François-Marie Aouret (1694-1778), universalmente conocido con el pseudónimo de Voltaire, fue un escritor ácido y fuertemente polémico respecto a la religión católica, y particularmente, en relación de la Sagrada Eucaristía. Llegó a decir que ésta era "una superstición". Esas palabras irreverentes presentan a la Eucaristía como un absurdo que no entra en la razón. Sin embargo Galileo Galilei (1564-1642), un hombre que sabía razonar, se arrodillaba como un niño delante a la Hostia consagrada. Louis Pasteur (182-1895), célebre científico francés que desarrolló la teoría de las enfermedades infecciosas, se confesaba frecuentemente con el Abbé Huvelin, el padre espiritual del beato Charles de Foucauld y se acercaba diariamente a comulgar. Podemos responder a Voltaire con la afirmación de Blas Pascal: "Si Jesús es el Hijo de Dios, ¿cuál es el problema que esté presente en la Eucaristía? ¿Quién puede poner un límite a la omnipotencia divina?" En la víspera de su Pasión, durante la Cena pascual, el Señor tomó el pan en sus manos y, después de pronunciar la bendición, lo partió y lo dio diciendo: "Tomen, este es mi cuerpo". Después tomó el cáliz, dio gracias, lo dio y todos bebieron de él. Y dijo: "Esta es mi sangre de la alianza, que es derramada por muchos" (Mc 14, 22-24). ¡Qué humildad tan grande la de Dios que quiso quedarse en un bocado de pan! Jesús, como signo de su presencia, escogió pan y vino. Con cada uno de estos dos signos se entrega totalmente, no sólo una parte de sí mismo. Cada uno de los signos representa, a su modo, un aspecto particular de su misterio y nos quieren hablar para que aprendamos a comprender algo más del misterio de Jesucristo.


Luego de la consagración contemplamos la Hostia, la forma más simple de pan y de alimento, hecho sólo con un poco de harina y agua. Así se ofrece como el alimento de los pobres, a los que el Señor destinó en primer lugar su cercanía. En cada Misa, Dios entrega este pan y lo presenta como fruto de la tierra y del trabajo del hombre.
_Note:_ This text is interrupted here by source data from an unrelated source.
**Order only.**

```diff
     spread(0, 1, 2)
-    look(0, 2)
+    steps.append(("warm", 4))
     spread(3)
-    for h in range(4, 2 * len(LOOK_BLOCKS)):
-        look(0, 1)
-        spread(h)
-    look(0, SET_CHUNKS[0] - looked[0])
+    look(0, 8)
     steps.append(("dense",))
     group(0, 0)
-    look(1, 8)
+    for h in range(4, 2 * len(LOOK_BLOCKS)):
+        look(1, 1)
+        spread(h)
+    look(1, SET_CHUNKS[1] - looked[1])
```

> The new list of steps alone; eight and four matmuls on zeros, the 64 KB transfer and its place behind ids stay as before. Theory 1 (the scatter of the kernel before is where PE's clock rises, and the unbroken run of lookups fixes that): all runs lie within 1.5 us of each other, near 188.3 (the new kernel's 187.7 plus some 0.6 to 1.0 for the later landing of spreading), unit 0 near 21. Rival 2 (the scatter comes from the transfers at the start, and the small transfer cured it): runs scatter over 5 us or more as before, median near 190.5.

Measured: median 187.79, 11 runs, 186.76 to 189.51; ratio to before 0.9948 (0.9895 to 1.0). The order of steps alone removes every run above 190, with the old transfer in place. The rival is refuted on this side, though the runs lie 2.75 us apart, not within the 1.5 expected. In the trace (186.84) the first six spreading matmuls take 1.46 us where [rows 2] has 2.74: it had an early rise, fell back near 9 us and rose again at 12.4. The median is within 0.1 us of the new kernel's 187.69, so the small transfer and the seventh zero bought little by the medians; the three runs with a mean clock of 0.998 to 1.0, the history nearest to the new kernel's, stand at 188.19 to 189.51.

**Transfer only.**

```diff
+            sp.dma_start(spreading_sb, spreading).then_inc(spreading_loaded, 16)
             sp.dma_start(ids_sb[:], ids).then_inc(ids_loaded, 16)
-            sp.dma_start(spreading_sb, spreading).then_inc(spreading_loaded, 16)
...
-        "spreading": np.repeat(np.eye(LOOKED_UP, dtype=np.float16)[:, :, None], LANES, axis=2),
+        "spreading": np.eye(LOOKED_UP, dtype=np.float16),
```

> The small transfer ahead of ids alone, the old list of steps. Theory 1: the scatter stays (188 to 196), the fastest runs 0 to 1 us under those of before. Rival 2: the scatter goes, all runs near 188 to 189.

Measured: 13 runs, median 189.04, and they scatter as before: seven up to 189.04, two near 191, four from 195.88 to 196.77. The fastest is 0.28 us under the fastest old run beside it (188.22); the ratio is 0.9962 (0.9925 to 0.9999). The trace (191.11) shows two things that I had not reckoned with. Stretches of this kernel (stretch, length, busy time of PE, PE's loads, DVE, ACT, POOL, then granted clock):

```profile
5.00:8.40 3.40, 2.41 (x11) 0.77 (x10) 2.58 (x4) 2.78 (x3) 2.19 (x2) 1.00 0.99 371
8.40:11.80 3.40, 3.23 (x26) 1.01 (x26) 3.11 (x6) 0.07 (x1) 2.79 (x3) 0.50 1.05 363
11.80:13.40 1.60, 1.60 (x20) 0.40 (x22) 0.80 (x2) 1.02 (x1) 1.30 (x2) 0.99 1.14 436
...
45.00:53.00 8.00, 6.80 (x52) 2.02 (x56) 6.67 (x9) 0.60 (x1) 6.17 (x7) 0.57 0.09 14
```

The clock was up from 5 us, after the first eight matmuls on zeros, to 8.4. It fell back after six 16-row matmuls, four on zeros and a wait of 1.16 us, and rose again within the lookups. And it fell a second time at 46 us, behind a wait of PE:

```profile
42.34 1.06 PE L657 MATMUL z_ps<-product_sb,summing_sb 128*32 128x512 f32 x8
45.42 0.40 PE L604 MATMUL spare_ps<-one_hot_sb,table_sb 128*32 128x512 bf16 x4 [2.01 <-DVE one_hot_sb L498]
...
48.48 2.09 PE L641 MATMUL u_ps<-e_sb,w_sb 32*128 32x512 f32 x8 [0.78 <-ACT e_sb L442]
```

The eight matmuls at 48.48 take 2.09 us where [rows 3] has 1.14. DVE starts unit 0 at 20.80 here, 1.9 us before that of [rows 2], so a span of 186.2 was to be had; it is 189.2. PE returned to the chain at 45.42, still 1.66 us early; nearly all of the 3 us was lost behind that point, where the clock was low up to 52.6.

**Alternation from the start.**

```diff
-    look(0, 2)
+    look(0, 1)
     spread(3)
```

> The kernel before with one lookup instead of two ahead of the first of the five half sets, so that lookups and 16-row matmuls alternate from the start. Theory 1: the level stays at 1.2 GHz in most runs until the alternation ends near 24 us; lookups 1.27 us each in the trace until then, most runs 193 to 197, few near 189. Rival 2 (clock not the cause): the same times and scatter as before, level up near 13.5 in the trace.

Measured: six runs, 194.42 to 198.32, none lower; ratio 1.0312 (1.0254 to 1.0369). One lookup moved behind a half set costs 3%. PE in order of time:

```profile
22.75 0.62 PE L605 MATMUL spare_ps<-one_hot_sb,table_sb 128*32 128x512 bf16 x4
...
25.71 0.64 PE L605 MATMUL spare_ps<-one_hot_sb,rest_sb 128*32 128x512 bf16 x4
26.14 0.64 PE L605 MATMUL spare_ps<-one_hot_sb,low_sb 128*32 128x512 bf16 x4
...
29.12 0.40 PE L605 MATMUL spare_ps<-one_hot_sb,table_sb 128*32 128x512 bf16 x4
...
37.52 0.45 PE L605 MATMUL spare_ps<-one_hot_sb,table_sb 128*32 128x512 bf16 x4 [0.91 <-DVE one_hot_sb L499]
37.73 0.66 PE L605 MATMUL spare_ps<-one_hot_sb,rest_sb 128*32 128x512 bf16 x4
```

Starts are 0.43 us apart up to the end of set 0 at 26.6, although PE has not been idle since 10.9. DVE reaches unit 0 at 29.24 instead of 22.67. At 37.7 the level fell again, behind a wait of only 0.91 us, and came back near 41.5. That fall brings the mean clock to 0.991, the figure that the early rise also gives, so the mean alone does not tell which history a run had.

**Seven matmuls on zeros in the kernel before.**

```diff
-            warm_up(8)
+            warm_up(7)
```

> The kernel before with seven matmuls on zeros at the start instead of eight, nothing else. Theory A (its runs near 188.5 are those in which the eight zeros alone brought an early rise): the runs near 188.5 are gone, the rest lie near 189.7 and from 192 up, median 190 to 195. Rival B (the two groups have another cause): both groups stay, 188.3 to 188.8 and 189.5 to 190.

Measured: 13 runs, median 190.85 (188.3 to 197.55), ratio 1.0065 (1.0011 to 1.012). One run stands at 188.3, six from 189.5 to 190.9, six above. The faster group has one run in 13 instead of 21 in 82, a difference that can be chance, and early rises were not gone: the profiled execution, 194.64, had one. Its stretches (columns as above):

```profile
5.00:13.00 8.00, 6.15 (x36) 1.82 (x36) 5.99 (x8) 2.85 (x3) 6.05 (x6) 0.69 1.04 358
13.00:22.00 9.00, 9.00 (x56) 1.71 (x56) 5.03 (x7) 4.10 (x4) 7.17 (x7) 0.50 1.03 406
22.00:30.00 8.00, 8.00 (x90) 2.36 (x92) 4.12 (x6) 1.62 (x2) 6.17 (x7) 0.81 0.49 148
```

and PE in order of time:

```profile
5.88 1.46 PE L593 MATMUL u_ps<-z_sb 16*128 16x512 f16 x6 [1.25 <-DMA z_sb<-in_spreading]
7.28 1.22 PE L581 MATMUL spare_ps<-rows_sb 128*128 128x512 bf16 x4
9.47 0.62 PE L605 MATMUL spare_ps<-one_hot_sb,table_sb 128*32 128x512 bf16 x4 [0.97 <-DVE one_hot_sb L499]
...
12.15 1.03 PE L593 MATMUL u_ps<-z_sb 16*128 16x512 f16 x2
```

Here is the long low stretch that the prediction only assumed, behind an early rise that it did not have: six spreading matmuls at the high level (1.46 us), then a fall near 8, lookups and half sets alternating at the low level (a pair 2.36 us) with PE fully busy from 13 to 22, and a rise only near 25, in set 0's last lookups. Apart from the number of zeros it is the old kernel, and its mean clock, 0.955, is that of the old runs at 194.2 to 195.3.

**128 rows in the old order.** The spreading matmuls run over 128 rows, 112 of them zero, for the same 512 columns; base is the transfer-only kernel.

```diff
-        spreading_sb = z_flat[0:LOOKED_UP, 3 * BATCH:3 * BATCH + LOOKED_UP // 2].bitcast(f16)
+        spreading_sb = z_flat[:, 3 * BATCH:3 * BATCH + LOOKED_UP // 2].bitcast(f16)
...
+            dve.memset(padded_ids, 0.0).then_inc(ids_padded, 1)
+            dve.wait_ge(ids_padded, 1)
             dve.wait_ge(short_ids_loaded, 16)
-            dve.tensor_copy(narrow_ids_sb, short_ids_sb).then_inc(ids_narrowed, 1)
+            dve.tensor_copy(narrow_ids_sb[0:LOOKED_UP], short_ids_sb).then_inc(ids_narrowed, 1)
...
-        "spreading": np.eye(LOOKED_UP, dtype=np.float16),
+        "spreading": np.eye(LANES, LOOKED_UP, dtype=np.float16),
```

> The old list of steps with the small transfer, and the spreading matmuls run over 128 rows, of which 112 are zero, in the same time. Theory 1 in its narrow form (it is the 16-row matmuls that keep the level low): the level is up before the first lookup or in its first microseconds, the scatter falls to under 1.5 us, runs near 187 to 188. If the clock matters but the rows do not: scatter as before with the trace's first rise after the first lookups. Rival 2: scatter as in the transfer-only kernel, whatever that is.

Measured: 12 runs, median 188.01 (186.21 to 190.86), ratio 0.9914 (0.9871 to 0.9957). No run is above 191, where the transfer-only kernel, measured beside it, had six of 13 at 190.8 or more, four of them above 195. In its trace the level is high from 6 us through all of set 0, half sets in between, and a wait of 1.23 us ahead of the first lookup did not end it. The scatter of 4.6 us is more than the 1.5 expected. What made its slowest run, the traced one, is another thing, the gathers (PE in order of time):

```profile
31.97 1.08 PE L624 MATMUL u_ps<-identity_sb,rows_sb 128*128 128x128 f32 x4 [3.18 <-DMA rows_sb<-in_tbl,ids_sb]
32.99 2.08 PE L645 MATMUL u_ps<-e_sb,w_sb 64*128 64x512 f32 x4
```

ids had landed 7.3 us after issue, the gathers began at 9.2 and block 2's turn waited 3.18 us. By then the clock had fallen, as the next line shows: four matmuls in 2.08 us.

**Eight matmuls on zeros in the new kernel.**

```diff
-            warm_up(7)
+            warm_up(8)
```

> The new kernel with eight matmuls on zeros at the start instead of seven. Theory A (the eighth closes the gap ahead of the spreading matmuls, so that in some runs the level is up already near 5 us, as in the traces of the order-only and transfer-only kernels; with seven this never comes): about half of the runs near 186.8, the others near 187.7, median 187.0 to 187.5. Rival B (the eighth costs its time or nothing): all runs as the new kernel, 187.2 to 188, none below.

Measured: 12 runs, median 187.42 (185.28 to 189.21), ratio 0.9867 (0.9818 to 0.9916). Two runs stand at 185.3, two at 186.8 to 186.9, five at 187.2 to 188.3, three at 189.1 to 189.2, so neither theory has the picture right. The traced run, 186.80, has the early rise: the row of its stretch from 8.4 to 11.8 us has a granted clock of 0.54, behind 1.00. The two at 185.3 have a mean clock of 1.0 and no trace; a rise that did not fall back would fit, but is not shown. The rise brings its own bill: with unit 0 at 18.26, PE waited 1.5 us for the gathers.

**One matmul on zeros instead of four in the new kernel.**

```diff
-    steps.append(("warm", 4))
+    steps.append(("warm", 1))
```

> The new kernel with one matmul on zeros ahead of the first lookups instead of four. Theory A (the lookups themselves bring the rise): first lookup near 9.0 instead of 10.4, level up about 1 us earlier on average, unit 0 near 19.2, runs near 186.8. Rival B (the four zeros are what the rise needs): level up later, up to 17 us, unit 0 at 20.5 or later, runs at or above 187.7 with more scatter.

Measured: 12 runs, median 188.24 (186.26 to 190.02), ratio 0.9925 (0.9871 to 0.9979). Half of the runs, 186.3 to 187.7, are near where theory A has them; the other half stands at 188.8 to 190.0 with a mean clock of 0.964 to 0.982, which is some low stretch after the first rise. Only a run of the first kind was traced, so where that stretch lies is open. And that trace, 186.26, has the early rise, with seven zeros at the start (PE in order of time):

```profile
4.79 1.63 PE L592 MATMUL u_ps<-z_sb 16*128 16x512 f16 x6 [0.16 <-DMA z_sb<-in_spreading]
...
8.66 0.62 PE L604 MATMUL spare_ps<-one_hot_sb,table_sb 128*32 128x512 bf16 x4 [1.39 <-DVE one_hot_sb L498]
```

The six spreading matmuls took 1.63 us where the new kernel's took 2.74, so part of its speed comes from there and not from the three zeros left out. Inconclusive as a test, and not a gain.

En él queda recogido el esfuerzo humano, el trabajo cotidiano de quien cultiva la tierra, de quien siembra, cosecha y finalmente prepara el pan. Sin embargo, el pan no es sólo producto nuestro; es fruto de la tierra y, por tanto, también don, pues el hecho de que la tierra dé fruto no es mérito nuestro; sólo el Creador podía darle la fertilidad. El pan es fruto de la tierra y a la vez del cielo. Presupone la sinergia de las fuerzas de la tierra y de los dones de lo alto, es decir, del sol y de la lluvia. Tampoco podemos producir nosotros el agua, que necesitamos para preparar el pan. En un período en el que se habla de la desertización y en el que se sigue denunciando el peligro de que los hombres y los animales mueran de sed en las regiones que carecen de agua, somos cada vez más conscientes de la grandeza del don del agua. Entonces, al contemplar más de cerca este pequeño trozo de Hostia blanca, este pan de los pobres, se nos presenta como una síntesis de la creación. Concurren el cielo y la tierra, así como la actividad y el espíritu del hombre. De este modo, comenzamos a comprender por qué el Señor escoge este trozo de pan como su signo.


De modo semejante nos habla también el signo del vino. Ahora bien, mientras el pan hace referencia a la vida diaria, a la sencillez y a la peregrinación, el vino expresa la exquisitez de la creación: la fiesta de alegría que Dios quiere ofrecernos al final de los tiempos y que ya ahora anticipa una vez más como indicio mediante este signo. Pero el vino habla también de la Pasión: la vid debe podarse muchas veces para que sea purificada; la uva tiene que madurar con el sol y la lluvia, y tiene que ser pisada: sólo a través de esta pasión se produce un vino de calidad. En la fiesta del "Corpus Christi", contemplamos sobre todo el signo del pan. Nos recuerda también la peregrinación de Israel durante los 40 años en el desierto. La Hostia es nuestro maná; pero al recibirla se nos invita a la misión. Decía la Madre Teresa de Calcuta: "María, apenas recibió el anuncio de la Encarnación de Jesús en su seno virginal, fue premurosa a entregarlo a su prima Isabel y a Juan el Bautista. También nosotros, apenas recibamos a Jesús en la Sagrada Comunión, vayamos a darlo a los pobres, a los enfermos, a los moribundos, a los marginados y a los rechazados. Sin la Misa, yo no podría vivir un solo día. Y sin Eucaristía no podría llevar su amor a los humildes". Comunión y misión nunca son excluyentes.